Five good reasons to make sure you’re getting enough of this vital macronutrient, especially for athletes and other active people.
Everyone is an athlete, and adequate protein is a universal nutritional requirement for all.
Athletes usually require more energy in the form of overall calories, and thus their protein needs are higher too.
Unfortunately, the nutritional status of most people is poor, whether they exercise or not. Low levels of various nutrients are common due to low intake of healthy whole foods and higher junk food consumption. Protein is often a missing component to a healthy diet.
We tend to think of protein as being important for building muscles and strength, which is true. However, even inactive people require modest amounts of protein each day. That’s because muscles do more than provide the means for movement — they also are important for immune, circulatory, hormonal and other activities that require protein.
For muscle activity, protein has many functions:
- Protein enhances the anabolic actions necessary in muscles following exercise, and is a vital part of recovery.
- Although all amino acids are important, leucine is often highlighted as a marker for muscles, and found in higher amounts in beef, pork, nuts and seeds, healthy dairy, fish and beans.
- Protein can help prevent muscle injury, as long as the muscles are not abused by excessive volumes and/or intensity of exercise.
- A healthy protein status is important for athletic performance.
- Balancing protein intake with healthy fats and unprocessed carbohydrate foods can help improve muscle function and reduce excess body fat.
Optimal protein intake can be usually accomplished by consuming 20-40 grams of protein in each meal or substantial snack.
Whether we’re trying to develop strength, build more muscle, or maintain current body condition, the International Society of Sports Nutrition recommendations include 1.4-2.0 grams protein/kg body weight/day. For those performing regular strength-training sports, 2.3-3.1 grams/kg/day, or more, may be necessary.

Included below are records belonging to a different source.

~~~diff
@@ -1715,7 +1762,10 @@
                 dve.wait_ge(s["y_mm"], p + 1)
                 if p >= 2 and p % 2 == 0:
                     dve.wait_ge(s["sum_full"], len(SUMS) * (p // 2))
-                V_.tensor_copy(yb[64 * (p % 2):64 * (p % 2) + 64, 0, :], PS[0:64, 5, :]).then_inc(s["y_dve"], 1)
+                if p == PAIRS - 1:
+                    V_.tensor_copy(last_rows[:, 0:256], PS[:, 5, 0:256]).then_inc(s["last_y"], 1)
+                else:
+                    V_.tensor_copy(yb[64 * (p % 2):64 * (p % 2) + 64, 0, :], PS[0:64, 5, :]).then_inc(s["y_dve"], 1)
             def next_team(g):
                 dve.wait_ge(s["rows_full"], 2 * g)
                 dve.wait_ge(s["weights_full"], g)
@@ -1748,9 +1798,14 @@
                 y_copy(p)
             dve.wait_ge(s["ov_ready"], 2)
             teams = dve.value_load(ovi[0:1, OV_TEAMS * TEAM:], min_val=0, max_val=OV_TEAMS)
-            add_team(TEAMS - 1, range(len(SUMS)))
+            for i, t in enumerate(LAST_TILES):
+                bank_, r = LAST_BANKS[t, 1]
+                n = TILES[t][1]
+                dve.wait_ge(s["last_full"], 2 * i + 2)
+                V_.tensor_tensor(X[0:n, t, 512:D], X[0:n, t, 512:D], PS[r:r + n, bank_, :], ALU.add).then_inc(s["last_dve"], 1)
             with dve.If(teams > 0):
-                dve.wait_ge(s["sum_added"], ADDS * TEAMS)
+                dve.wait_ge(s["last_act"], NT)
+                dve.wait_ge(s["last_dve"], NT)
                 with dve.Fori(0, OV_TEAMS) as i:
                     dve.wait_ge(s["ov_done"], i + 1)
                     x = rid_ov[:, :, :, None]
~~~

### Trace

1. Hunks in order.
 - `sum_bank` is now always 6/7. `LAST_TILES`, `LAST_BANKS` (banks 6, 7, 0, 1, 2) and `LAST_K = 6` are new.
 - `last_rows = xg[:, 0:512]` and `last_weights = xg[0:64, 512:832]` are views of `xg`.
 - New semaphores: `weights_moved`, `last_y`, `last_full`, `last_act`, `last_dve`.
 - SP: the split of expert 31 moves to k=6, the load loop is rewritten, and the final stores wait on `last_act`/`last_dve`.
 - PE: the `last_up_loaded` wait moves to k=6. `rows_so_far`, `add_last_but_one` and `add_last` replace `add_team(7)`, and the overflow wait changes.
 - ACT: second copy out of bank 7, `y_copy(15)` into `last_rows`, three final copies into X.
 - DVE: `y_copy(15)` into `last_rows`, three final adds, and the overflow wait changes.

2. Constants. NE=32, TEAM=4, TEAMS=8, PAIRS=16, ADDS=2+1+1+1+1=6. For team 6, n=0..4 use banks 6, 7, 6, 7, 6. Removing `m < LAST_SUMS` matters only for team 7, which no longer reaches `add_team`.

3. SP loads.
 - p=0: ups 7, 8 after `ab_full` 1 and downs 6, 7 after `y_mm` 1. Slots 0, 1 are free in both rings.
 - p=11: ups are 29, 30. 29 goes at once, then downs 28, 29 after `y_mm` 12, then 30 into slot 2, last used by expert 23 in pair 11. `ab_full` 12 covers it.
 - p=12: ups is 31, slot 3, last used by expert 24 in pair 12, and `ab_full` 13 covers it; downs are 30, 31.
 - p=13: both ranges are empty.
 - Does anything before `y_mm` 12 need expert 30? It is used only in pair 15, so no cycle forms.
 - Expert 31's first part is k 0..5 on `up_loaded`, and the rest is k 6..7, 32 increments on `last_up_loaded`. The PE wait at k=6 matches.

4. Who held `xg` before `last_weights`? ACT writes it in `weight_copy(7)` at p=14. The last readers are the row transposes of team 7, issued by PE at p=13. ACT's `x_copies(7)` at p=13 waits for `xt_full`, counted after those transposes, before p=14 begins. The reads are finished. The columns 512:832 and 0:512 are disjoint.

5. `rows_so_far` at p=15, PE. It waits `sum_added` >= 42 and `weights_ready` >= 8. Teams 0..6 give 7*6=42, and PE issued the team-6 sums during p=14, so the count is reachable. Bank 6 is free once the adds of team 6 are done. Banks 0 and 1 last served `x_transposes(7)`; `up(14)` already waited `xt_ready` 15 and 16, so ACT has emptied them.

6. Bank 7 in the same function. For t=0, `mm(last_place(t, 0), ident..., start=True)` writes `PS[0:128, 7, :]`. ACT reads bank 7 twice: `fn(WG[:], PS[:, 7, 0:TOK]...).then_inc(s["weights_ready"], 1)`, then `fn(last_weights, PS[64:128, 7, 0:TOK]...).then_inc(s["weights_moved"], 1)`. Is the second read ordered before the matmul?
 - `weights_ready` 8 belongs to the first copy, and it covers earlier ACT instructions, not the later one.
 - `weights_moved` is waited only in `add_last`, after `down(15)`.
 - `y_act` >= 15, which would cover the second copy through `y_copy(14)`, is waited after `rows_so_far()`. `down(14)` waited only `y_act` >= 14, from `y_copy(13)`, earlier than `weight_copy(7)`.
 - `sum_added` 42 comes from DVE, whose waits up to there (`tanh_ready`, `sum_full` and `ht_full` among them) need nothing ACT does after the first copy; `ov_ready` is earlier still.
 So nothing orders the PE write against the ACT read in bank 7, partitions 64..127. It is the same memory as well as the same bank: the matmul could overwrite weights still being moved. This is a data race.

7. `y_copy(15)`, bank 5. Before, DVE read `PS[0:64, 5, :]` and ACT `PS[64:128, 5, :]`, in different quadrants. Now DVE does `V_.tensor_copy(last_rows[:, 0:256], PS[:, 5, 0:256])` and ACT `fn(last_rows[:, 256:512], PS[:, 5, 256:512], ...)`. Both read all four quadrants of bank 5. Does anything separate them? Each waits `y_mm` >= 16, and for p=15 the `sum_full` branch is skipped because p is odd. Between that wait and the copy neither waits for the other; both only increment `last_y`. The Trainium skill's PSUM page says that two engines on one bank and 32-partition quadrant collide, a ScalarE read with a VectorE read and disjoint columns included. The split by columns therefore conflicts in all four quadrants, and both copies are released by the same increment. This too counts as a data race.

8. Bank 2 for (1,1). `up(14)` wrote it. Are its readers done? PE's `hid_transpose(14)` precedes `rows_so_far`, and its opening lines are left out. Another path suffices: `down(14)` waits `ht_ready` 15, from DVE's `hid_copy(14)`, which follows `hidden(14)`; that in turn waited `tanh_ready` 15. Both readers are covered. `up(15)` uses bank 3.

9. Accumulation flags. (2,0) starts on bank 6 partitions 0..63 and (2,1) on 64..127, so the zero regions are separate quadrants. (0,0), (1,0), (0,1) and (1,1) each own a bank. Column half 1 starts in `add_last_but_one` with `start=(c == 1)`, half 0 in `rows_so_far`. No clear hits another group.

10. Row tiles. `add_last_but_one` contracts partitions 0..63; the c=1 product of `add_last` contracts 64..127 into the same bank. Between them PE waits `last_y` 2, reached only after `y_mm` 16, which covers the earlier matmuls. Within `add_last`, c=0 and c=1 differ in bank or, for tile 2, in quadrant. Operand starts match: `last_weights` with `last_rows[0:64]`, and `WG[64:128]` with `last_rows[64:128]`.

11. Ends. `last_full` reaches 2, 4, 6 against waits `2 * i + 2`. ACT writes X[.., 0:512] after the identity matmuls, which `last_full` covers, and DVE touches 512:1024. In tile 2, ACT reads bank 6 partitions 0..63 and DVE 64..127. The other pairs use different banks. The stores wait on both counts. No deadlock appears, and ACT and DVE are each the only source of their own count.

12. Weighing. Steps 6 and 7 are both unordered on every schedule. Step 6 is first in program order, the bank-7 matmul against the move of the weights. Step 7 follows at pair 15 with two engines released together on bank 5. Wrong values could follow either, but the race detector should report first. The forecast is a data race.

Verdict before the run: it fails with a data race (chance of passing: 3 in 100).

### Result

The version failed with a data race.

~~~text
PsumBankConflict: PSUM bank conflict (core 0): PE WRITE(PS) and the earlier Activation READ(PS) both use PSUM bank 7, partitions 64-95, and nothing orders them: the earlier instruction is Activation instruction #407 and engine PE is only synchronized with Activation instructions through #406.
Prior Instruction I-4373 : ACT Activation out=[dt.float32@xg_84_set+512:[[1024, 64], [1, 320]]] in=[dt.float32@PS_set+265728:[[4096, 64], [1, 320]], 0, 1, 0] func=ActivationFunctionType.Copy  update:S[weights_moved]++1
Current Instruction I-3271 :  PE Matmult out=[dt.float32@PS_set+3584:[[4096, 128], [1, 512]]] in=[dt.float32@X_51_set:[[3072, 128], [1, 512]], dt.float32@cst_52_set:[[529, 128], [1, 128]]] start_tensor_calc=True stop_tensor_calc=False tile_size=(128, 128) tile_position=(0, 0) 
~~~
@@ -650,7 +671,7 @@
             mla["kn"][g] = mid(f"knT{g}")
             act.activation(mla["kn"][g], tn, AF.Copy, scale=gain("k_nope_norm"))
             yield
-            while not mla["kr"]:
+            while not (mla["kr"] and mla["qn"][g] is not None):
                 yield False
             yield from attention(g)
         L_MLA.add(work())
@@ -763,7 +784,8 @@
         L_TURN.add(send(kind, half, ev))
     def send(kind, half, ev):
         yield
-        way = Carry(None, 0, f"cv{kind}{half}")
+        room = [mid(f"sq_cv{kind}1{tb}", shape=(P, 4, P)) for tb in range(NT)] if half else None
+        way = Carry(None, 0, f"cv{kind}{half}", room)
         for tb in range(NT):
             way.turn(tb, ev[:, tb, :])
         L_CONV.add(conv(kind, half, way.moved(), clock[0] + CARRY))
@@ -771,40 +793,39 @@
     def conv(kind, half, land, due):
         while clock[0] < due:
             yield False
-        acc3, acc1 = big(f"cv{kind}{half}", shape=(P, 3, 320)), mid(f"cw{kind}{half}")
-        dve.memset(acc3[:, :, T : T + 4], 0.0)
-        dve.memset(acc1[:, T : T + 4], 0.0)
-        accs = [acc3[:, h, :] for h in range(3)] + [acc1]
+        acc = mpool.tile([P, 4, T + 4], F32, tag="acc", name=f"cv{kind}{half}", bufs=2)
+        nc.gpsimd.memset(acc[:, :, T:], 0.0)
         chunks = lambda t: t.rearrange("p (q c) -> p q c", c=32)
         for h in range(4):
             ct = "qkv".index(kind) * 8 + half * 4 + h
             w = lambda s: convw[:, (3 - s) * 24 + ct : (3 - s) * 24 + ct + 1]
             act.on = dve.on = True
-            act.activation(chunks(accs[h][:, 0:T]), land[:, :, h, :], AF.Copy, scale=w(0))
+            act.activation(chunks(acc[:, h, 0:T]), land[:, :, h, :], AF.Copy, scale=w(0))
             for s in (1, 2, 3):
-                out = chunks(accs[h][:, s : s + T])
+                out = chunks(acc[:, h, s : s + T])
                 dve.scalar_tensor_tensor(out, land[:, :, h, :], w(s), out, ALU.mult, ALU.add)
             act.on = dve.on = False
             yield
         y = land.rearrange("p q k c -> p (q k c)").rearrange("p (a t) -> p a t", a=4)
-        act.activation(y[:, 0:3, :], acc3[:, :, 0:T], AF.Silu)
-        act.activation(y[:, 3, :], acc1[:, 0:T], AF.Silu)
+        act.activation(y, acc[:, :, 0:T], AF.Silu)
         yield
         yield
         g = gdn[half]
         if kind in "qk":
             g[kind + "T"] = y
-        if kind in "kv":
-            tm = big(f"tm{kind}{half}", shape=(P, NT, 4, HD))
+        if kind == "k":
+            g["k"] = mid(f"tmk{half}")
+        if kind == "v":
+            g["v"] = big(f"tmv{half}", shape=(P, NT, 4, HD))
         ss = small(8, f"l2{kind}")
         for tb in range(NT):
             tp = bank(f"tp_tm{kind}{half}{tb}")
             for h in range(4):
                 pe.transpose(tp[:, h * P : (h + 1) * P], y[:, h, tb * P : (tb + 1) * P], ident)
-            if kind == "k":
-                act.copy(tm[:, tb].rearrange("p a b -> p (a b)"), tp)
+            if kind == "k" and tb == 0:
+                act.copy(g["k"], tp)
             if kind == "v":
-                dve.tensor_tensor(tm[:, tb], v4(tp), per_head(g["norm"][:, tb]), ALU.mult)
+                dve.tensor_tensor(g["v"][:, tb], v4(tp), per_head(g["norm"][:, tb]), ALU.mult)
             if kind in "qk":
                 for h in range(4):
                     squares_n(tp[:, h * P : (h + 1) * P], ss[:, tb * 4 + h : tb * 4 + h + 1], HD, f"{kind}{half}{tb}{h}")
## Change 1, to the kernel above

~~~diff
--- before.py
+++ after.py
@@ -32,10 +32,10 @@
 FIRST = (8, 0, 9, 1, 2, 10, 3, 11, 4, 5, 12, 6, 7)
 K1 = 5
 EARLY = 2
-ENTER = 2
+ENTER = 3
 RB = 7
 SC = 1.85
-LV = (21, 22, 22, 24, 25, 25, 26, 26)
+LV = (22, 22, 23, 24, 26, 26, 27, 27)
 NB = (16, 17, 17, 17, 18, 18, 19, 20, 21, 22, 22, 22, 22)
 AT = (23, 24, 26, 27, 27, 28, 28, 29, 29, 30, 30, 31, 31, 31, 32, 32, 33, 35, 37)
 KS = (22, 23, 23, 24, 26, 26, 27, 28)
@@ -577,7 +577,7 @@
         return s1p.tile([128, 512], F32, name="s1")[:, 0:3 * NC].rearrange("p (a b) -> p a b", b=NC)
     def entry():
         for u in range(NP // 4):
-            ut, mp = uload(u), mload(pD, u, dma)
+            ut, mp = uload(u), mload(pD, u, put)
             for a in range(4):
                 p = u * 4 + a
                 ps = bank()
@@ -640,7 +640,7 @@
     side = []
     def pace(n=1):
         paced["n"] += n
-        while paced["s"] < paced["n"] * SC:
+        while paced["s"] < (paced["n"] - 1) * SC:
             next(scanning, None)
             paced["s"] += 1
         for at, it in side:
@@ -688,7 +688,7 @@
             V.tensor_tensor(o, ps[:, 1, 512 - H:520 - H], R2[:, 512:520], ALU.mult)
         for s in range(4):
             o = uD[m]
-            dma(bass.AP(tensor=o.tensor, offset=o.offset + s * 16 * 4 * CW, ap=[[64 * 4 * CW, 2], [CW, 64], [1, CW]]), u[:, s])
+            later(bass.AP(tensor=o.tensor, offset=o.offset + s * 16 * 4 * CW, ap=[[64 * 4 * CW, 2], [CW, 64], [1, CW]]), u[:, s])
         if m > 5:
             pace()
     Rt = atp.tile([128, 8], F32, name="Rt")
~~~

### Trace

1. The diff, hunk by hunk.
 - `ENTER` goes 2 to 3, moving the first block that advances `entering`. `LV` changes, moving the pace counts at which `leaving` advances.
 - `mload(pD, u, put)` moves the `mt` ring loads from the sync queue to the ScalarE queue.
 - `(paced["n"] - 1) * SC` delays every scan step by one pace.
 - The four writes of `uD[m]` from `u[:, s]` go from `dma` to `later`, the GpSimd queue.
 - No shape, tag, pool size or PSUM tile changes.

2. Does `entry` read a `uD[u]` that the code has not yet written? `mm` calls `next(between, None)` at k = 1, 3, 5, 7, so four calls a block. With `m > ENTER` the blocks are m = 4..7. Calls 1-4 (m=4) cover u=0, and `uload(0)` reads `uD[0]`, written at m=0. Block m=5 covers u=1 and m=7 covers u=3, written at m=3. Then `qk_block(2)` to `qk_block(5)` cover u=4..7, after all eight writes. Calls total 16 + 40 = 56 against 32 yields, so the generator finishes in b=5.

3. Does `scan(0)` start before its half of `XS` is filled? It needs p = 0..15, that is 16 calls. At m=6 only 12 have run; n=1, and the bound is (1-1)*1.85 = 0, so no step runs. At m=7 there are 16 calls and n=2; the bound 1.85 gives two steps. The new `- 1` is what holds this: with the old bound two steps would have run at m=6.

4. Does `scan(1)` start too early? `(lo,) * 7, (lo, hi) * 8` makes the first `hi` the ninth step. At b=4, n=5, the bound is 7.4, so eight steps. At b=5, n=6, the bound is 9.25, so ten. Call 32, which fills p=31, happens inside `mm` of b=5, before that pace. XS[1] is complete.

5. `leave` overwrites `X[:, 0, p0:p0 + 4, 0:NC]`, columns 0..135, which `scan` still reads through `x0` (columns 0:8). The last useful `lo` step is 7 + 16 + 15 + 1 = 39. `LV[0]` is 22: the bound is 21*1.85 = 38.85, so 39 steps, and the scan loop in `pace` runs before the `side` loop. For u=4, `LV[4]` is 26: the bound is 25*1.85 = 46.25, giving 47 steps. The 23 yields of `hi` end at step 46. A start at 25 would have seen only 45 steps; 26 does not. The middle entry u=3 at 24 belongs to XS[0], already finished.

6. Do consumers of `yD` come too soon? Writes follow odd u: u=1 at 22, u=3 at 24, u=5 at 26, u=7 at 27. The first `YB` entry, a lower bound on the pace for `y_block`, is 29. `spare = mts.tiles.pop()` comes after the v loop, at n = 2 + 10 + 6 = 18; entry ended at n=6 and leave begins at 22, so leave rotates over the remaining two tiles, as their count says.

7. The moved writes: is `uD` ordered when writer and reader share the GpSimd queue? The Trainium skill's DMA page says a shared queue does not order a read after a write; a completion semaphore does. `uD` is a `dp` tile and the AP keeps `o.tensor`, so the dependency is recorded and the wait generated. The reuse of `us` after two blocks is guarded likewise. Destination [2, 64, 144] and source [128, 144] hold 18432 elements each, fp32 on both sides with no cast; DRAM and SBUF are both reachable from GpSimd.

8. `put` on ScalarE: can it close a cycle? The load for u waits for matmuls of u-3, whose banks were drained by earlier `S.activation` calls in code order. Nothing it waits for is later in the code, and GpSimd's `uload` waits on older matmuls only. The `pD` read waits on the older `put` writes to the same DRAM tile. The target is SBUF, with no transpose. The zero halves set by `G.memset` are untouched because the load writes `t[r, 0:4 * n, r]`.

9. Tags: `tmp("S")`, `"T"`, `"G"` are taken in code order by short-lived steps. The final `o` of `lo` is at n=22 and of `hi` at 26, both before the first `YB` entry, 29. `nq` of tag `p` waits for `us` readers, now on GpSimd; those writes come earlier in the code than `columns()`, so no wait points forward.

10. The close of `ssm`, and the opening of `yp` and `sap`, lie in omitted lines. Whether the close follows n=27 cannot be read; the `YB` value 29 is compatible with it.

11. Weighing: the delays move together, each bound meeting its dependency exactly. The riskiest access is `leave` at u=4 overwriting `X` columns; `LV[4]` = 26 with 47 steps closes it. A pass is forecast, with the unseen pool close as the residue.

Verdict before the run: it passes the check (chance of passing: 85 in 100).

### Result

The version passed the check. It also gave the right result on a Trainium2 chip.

For example, an healthy and active 160-pound person may require upwards of 170 grams per day.
Examples of daily protein needs:
- For daily protein intake of 128 grams. The protein foods that would provide this include three eggs and cheese at breakfast, a salad for lunch with a hefty serving of turkey, and salmon for dinner.
- For a daily protein intake of 106 grams: two eggs for breakfast, a chef’s salad for lunch, and a sirloin steak for dinner.
- For 90 grams of protein: two eggs at breakfast, tuna salad for lunch, and lamb for dinner.
Reasons people may need additional amounts of protein.
- Larger body frames or high muscle-mass types.
- Those performing more extreme sports.
- Growing children.
- Those who are over 40 to prevent muscle-mass loss.
However, more is not necessarily better as protein intake above one’s needs won’t help, and could stress the gut. It’s important to estimate your personal needs to determine the amount that works best. This can be done by comparing different intakes with energy levels, post-workout muscle recovery, MAF Tests, gut function, and other signs and symptoms.
Protein is necessary for balancing fats, stabilizing blood sugar and insulin, and regulating nutrients and hormones. It’s important for digestion, nervous-system maintenance, building new cells throughout the body and fueling the immune system, among other functions.
For serious competitive athletes, an evening protein supplement can help in muscle recovery and development. While food consumption in the evening is typically not recommended, during times of intense training or a buildup to key endurance races, consuming about 30-40 grams of an easily digested protein like egg white powder as a shake can be helpful. Avoid this if it causes intestinal upset.
While studies tend to separate protein needs for endurance performance and strength training, everyone benefits from both types of fitness. This does not necessarily mean increasing muscle bulk and added weight.
In addition to consuming protein foods at mealtimes, benefits can occur when consuming protein before or after exercise. Protein can be helpful during training sessions or competition when nutrients besides water are necessary, and can also be added to a carbohydrate drink. This can reduce muscle soreness, and during hard training or competition, reduce muscle damage.
During long workouts and races, endurance athletes can consume approximately 0.25 g of protein/kg body weight per hour, along with their carbohydrate intake. For those using protein before, during, or after workouts, or to supplement a healthy diet, the two best sources are:
Egg white powder.
This protein source may be ideal because it’s less processed, highly digestible, and easy to incorporate in shakes and recipes such as homemade energy bars.
Whey protein powder.
This protein source is not only readily assimilated but also contains cysteine, the building block for the powerful antioxidant glutathione. Be sure to buy the concentrate form not the highly processed isolate or hydrolyzed forms. Avoid products containing added sugar, flavorings, or other unnatural ingredients including synthetic vitamins.
Protein is an important part of any healthy person’s diet. If you’re active or an athlete it’s even more important to assess your needs and take appropriate steps to meet this crucial requirement.